For DIC microscopy, differences in phase shifts between adjacent object points contribute to imaging. The details of the sample, if there are gradient changes in refractive index or thickness, can achieve a clearer visual representation. Because the beams are polarized perpendicular to each other, differences in the image can be seen by rotating the microscope stage.
It is important to remember that when performing DIC microscopy, never use samples together in plastic vessels, as polymers such as plastic have a depolarizing effect on light and can distort contrast.

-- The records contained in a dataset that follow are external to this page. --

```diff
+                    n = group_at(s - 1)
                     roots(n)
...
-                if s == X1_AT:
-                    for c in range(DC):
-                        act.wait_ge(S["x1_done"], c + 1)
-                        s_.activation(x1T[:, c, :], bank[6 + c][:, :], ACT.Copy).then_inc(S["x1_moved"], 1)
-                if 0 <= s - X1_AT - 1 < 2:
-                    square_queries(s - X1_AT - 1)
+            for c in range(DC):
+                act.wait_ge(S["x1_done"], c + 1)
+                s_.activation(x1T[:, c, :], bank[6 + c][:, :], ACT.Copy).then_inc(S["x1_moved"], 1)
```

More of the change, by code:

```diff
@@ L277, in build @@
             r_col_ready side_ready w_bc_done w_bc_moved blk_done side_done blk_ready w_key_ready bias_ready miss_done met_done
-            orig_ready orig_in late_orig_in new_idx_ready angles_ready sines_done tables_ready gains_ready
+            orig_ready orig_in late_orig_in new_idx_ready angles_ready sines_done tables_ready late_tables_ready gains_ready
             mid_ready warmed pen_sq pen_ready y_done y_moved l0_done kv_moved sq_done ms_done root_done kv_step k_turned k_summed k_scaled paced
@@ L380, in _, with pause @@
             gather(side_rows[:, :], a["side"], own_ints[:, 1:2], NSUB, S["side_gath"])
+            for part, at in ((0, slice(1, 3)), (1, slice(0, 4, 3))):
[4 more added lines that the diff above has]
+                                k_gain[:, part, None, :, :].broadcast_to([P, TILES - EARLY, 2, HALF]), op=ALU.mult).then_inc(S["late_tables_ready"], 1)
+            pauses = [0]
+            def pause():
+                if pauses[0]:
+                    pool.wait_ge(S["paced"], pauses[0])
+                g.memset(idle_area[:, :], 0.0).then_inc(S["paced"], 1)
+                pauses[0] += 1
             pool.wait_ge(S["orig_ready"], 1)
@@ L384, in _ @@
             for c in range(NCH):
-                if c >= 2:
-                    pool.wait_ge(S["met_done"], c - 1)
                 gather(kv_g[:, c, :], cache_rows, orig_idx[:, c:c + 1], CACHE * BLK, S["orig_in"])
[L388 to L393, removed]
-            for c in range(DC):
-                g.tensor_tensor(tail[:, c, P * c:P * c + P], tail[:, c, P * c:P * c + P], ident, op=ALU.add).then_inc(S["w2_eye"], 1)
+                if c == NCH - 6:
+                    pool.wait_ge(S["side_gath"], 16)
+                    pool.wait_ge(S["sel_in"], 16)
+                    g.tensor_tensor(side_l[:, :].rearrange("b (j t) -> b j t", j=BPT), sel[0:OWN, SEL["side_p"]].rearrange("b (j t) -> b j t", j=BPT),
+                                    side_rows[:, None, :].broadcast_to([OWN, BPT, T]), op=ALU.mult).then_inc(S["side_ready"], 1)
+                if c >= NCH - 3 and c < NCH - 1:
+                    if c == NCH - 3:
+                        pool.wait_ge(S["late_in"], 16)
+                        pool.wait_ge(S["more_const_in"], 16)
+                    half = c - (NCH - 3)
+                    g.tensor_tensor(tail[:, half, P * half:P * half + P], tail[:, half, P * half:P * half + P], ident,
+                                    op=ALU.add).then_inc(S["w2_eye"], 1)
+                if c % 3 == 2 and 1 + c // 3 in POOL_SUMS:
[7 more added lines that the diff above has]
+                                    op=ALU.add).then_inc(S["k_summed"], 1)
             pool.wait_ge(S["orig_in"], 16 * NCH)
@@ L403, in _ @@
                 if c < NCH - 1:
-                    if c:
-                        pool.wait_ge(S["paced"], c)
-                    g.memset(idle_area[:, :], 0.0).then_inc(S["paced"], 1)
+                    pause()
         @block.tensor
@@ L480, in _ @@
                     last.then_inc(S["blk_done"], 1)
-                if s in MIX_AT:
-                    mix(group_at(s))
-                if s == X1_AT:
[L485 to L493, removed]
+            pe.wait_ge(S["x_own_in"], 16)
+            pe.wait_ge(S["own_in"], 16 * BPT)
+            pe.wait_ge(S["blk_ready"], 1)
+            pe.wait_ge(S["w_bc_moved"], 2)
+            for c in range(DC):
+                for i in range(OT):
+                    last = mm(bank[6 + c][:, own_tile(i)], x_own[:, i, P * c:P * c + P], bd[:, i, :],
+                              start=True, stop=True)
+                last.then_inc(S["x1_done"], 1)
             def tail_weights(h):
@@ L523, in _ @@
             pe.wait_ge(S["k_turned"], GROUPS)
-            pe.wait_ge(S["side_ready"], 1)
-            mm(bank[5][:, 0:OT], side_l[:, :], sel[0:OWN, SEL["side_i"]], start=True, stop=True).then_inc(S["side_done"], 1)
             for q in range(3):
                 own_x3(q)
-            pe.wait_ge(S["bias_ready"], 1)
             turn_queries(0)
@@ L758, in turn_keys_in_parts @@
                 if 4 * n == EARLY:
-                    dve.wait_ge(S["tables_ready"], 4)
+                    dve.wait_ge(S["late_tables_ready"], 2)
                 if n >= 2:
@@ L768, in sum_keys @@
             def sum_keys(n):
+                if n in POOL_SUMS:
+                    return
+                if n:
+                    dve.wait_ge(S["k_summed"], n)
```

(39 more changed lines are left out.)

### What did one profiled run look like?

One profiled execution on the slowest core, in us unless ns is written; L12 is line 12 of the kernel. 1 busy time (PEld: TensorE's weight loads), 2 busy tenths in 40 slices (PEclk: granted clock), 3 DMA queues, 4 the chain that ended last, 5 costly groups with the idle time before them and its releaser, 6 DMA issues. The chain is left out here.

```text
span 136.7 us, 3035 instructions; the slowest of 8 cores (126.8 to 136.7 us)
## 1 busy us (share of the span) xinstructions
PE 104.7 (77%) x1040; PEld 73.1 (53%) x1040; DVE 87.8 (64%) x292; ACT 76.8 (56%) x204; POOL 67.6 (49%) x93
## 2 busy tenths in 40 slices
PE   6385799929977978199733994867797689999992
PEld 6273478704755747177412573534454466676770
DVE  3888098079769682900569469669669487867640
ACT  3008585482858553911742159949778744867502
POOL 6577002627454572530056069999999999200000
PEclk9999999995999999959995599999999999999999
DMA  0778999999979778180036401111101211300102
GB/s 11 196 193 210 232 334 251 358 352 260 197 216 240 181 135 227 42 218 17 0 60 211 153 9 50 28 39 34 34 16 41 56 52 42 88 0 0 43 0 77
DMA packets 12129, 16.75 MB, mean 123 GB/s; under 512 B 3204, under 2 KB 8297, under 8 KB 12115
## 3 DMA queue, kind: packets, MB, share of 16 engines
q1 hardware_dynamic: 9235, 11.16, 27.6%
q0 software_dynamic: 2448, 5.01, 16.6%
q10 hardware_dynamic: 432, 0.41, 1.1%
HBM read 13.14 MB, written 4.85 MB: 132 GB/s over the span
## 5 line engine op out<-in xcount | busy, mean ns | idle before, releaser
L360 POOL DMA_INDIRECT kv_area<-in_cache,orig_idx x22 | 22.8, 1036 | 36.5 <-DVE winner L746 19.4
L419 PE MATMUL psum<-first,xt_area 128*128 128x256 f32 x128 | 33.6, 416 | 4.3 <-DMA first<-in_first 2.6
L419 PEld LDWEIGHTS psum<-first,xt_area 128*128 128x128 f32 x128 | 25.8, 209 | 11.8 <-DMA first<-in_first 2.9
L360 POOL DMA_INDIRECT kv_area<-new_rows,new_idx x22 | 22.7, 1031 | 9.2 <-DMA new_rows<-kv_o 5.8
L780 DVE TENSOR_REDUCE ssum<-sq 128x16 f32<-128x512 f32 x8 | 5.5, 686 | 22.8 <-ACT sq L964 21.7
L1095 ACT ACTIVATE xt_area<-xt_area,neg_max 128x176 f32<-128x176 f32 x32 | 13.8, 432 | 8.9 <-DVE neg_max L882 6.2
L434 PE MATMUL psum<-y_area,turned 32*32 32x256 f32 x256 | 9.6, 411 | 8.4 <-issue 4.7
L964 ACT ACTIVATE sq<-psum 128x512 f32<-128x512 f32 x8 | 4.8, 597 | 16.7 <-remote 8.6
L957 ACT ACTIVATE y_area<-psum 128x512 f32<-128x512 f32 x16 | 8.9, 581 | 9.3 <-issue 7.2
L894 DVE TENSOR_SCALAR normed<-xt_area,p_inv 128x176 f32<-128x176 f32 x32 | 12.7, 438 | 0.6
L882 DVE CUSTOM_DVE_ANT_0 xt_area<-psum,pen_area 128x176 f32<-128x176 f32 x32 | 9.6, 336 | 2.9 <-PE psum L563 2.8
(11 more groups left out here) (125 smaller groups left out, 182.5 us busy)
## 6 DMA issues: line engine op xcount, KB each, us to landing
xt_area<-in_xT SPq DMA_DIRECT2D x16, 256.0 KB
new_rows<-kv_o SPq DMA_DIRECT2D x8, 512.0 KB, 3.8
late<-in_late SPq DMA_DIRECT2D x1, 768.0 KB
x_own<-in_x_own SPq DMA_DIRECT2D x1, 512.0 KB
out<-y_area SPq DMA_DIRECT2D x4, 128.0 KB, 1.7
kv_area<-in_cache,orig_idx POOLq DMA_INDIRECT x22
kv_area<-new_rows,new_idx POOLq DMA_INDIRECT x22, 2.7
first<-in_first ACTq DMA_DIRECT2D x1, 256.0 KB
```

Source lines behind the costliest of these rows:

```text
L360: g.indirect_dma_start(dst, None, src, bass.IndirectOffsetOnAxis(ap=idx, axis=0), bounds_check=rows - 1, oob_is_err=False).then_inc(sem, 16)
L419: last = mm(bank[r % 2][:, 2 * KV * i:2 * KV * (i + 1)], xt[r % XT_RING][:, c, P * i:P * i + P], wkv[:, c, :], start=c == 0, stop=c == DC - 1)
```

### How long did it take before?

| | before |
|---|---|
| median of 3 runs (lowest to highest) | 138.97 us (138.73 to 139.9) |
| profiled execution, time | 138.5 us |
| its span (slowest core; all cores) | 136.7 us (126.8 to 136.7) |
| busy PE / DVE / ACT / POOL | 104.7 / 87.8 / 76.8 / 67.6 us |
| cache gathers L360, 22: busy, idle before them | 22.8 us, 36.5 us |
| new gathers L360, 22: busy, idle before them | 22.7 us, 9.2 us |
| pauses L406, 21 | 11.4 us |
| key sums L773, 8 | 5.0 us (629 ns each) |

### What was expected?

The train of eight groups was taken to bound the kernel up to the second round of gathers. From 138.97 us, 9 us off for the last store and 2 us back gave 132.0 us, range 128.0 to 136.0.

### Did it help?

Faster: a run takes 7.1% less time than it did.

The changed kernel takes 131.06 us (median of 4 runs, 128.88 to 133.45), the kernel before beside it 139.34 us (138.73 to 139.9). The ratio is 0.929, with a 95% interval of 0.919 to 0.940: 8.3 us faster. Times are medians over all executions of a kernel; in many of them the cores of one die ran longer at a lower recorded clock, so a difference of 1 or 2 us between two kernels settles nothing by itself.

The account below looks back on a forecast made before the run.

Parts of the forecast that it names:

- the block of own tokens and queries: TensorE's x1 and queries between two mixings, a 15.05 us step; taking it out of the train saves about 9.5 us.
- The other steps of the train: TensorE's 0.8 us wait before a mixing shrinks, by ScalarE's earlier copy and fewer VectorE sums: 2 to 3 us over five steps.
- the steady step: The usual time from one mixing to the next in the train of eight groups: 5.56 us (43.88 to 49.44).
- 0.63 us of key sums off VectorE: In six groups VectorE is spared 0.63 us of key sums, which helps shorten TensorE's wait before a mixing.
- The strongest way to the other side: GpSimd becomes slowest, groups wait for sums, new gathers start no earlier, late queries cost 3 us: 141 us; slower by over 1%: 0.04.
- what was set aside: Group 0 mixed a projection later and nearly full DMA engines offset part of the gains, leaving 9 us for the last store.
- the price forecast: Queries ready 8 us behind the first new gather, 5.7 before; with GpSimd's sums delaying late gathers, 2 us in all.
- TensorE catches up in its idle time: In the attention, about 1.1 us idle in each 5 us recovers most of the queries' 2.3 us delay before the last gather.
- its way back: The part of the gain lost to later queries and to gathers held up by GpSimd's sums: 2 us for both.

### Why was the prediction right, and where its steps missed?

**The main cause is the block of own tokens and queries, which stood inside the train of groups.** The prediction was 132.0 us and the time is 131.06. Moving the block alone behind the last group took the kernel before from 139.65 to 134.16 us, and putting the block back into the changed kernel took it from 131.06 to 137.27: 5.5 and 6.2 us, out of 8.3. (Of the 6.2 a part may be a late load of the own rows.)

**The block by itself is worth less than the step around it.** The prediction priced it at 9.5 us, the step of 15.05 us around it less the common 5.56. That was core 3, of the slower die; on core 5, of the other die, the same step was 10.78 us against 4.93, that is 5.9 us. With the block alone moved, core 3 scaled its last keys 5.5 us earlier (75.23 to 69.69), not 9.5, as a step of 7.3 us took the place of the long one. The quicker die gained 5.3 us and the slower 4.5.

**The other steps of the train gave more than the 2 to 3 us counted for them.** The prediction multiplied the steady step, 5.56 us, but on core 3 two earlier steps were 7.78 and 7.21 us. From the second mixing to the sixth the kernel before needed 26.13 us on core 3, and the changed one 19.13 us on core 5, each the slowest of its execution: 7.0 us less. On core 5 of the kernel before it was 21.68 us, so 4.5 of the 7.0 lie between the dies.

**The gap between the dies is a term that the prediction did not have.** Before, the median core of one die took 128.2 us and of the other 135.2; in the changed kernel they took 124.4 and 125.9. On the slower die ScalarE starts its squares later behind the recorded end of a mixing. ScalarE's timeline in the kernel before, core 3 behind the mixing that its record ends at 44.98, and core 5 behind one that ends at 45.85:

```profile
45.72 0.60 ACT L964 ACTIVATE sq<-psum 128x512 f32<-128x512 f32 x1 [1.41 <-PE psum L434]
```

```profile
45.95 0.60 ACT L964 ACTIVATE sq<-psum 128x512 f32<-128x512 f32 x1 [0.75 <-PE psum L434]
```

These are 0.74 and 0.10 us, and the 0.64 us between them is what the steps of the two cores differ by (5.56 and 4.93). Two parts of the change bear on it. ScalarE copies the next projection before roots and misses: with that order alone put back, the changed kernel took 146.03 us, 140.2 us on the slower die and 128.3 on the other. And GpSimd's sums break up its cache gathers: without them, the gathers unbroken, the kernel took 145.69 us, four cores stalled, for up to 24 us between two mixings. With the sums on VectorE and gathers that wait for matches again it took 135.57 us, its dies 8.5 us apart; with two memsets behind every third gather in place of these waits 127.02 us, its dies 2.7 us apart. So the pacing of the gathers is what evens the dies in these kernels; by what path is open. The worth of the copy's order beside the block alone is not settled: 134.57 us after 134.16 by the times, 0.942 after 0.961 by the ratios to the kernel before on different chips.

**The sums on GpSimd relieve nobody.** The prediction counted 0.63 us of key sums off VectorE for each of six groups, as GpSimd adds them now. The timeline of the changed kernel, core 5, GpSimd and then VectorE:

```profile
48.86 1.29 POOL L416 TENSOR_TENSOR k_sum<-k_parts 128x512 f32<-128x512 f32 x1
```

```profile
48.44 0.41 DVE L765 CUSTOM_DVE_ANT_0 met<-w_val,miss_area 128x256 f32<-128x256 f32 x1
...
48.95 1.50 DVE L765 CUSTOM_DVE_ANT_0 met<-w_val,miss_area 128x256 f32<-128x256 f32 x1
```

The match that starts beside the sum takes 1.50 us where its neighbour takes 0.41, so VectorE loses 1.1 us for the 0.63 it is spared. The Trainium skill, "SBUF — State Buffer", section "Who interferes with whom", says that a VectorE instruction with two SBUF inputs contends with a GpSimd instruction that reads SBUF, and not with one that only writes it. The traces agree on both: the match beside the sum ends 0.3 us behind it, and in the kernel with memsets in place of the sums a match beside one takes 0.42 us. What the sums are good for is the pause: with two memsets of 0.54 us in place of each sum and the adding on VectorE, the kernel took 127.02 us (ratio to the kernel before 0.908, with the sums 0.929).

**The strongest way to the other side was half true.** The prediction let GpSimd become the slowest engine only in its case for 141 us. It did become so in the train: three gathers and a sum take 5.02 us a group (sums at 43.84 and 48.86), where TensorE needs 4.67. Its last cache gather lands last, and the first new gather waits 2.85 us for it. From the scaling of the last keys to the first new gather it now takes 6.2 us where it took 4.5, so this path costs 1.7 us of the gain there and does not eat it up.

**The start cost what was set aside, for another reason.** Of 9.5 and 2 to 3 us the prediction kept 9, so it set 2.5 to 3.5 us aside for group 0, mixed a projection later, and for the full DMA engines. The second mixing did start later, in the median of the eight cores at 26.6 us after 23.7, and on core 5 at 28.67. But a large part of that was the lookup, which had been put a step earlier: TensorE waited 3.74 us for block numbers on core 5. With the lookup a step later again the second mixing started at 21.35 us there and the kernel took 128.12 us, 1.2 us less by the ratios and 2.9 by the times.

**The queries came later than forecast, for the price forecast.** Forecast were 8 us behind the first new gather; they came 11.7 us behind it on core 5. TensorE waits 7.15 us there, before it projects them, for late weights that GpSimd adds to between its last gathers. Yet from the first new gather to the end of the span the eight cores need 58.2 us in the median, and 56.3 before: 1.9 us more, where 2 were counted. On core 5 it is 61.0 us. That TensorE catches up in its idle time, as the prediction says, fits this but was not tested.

Unpolarized light passes through a polarizing filter and is polarized at 45°. After passing through the Wollaston prism, the light will be divided into vertical polarization components, one of which is 0° polarized and the other is 90° polarized. A condenser then directs the light through the sample. The sample is illuminated by two coherent parallel light rays with different polarization angles. This essentially produces two slightly offset brightfield images of the sample, one with 0° polarized light and the other with 90° polarized light. Due to the different polarization angles of the light, these images do not produce any constructive or destructive interference. Each ray traverses a different optical path length because there may be thickness or refractive index differences where it passes through the sample. The end result is a phase shift of one ray relative to the other. After passing through the objective lens, the vertically polarized light recombines into a single polarized light at the 135° position. Depending on the difference in optical path length, the interference of the two rays now produces a brightening or darkening of the sample area, making the structure appear almost invisible under brightfield illumination. Finally, a 135° polarizing filter (also called an analyzer) filters out the directly transmitted light without any phase shift.